Supporters of ObamaCare think they’ve found a fatal flaw in the GOP-led legal challenge to the healthcare law at the Supreme Court.
Legal experts in favor of the Affordable Care Act say new information unearthed about the plaintiffs in King v. Burwell could derail the case before the justices have a chance to rule.
“The case made by the [Affordable Care Act]’s opponents is unraveling around them,” Brianne Good and Joey Meyer, legal experts from the progressive group Constitutional Accountability Center, wrote in a blog this week.
A problem with standing could be trouble for the plaintiffs and the conservative groups leading the lawsuit, including the Competitive Enterprise Institute, which is funding the lawsuit.
Sam Kazman, general counsel for the Competitive Enterprise Institute, said he is “confident of the standing of our plaintiffs.” He added that the government has twice tried to challenge their standing and lost.
Some legal experts see things differently.
Tim Jost, a longtime supporter of the law and a professor at Washington and Lee University School of Law, said recent reports about the plaintiffs from The Wall Street Journal, Mother Jones and other publications could put the case in jeopardy.
“The case has been coming apart at the seams for a long time, and this is one part of that,” Jost said. “I think the main point of all this is that it illustrates that [the conservative groups] happened to troll up four individuals that had some arguable claim that they might have some arguable injury.”
Two of the plaintiffs, David King and Douglas Hurst, are Vietnam veterans who would likely qualify for healthcare through the Department of Veterans Affairs, according to The Wall Street Journal. Additionally, King and another plaintiff, Rose Luck, appear to be exempt from the individual mandate because their incomes are below the law’s threshold.
Three of the plaintiffs, including another named Barbara Levy, are nearly eligible for Medicare, which could make their case moot because ObamaCare would not be available to them.
While the Obama administration hasn’t said whether it will pursue a new challenge to the case based on the latest information, several legal experts said it would be a strong strategy.
“I think they should definitely [challenge standing], without question,” said Allison Hoffman, an assistant law professor at UCLA. “I’m sure they are.”
The case, King v.
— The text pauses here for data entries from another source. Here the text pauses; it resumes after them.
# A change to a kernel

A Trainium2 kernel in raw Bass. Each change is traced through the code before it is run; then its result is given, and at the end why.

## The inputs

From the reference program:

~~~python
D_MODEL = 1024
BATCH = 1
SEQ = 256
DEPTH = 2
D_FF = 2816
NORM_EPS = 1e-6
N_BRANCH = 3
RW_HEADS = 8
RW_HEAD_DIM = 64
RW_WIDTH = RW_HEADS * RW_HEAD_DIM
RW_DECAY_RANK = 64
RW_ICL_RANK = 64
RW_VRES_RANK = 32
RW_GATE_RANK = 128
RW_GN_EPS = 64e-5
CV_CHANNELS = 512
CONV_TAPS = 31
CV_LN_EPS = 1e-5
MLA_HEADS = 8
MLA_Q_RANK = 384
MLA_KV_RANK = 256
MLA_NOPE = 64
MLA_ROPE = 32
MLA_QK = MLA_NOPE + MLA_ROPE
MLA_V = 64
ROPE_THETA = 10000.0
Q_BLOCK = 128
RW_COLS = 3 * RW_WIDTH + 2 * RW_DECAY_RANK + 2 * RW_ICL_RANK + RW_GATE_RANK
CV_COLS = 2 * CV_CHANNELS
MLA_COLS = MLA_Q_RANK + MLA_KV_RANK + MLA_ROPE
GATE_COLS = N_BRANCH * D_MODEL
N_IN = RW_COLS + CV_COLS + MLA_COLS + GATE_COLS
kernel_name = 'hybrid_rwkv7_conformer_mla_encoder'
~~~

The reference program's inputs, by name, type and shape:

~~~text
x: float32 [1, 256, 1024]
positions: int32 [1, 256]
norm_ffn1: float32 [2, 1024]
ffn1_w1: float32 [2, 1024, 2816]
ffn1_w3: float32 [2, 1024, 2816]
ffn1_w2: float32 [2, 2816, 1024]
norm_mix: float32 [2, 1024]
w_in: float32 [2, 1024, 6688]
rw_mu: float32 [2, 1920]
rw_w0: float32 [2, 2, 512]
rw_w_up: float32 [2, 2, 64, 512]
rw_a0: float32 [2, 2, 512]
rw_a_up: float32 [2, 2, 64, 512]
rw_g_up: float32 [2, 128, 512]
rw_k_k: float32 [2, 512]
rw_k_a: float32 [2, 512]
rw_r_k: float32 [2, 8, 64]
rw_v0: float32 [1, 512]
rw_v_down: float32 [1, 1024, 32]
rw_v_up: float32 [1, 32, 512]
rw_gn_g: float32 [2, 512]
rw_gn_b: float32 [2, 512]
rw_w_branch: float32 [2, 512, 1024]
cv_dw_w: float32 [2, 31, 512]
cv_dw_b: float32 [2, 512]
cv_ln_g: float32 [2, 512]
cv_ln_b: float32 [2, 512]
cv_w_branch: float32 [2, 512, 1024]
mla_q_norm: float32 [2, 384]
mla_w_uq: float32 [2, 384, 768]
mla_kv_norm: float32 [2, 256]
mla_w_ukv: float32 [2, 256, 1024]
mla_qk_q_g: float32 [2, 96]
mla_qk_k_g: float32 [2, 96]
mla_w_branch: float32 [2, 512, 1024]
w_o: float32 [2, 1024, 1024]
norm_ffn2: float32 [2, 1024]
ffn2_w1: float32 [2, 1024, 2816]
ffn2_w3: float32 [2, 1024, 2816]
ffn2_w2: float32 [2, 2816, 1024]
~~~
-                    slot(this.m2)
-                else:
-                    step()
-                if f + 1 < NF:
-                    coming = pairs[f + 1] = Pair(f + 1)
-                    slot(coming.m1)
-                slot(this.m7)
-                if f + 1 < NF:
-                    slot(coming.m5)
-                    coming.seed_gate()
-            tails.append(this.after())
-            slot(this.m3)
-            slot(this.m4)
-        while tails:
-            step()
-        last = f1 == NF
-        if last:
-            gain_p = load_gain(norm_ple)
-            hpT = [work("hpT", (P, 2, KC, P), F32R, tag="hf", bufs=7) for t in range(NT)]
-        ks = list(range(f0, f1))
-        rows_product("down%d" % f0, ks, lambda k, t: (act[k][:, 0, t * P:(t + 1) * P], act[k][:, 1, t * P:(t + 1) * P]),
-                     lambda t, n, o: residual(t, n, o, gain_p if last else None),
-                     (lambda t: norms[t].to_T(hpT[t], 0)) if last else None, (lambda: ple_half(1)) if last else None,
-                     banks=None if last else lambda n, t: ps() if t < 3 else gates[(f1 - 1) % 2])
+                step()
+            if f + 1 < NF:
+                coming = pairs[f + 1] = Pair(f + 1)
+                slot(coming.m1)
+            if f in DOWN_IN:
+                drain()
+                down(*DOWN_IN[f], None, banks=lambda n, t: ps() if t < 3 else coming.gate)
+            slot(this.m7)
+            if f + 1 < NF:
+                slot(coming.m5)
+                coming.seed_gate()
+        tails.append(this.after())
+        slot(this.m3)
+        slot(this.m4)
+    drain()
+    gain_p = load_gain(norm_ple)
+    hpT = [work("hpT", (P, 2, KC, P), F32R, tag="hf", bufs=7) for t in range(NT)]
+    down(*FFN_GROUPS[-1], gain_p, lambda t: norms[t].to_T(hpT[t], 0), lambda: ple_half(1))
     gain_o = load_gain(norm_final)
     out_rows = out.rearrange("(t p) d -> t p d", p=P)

Burwell, will decide the legality of ObamaCare subsidies in 34 states. Without the billions of dollars provided to help people pay for insurance, the president’s signature healthcare law would have to be fundamentally reshaped.
Most experts said the new evidence against the plaintiffs is likely not damning enough for the case to be dismissed outright. The case could still proceed if at least one of the plaintiffs could argue that ObamaCare would injure him or her.
The plaintiffs’ central argument is that the healthcare law explicitly prohibits subsidies from being distributed in states that did not build their own healthcare exchanges. Right now, the federal aid is being handed out to ObamaCare enrollees who sign up on the federal exchange, HealthCare.gov.
Authors of the law have chalked up the subsidy language to a drafting error, and say it’s clear that Congress intended for the financial aid to be provided to everyone, regardless of whether their state establishes an exchange.
The challengers at the Supreme Court beg to differ, and say it’s clear that subsidies are being distributed illegally and should be stopped.
That legality of the subsidies would still be relevant even if the plaintiff’s credibility were undermined, said Tom Miller, a healthcare policy fellow at the American Enterprise Institute, which helped launch the case.
If the plaintiffs’ standing were questioned, it would only cause a delay — not a dismissal, he said.
“Do we really want to back up the truck on this on a less-than-proven set of factoids from a news story?” Miller said.
Other information that has emerged on the plaintiffs, such as reports that they have called Obama the “anti-Christ” and “the idiot in the White House,” also has no relevance, legal experts said.
“The unattractiveness of the plaintiffs can raise questions about what a lawsuit is really about and what the stakes of the lawsuit really are,” Nicholas Bagley, a constitutional law and healthcare law expert at the University of Michigan Law School.
“But whether these plaintiffs have ideological convictions or strongly held views about any number of issues is beyond the point,” he added.
The Supreme Court is scheduled to hear oral arguments in King V. Burwell in March, with a ruling expected sometime this summer.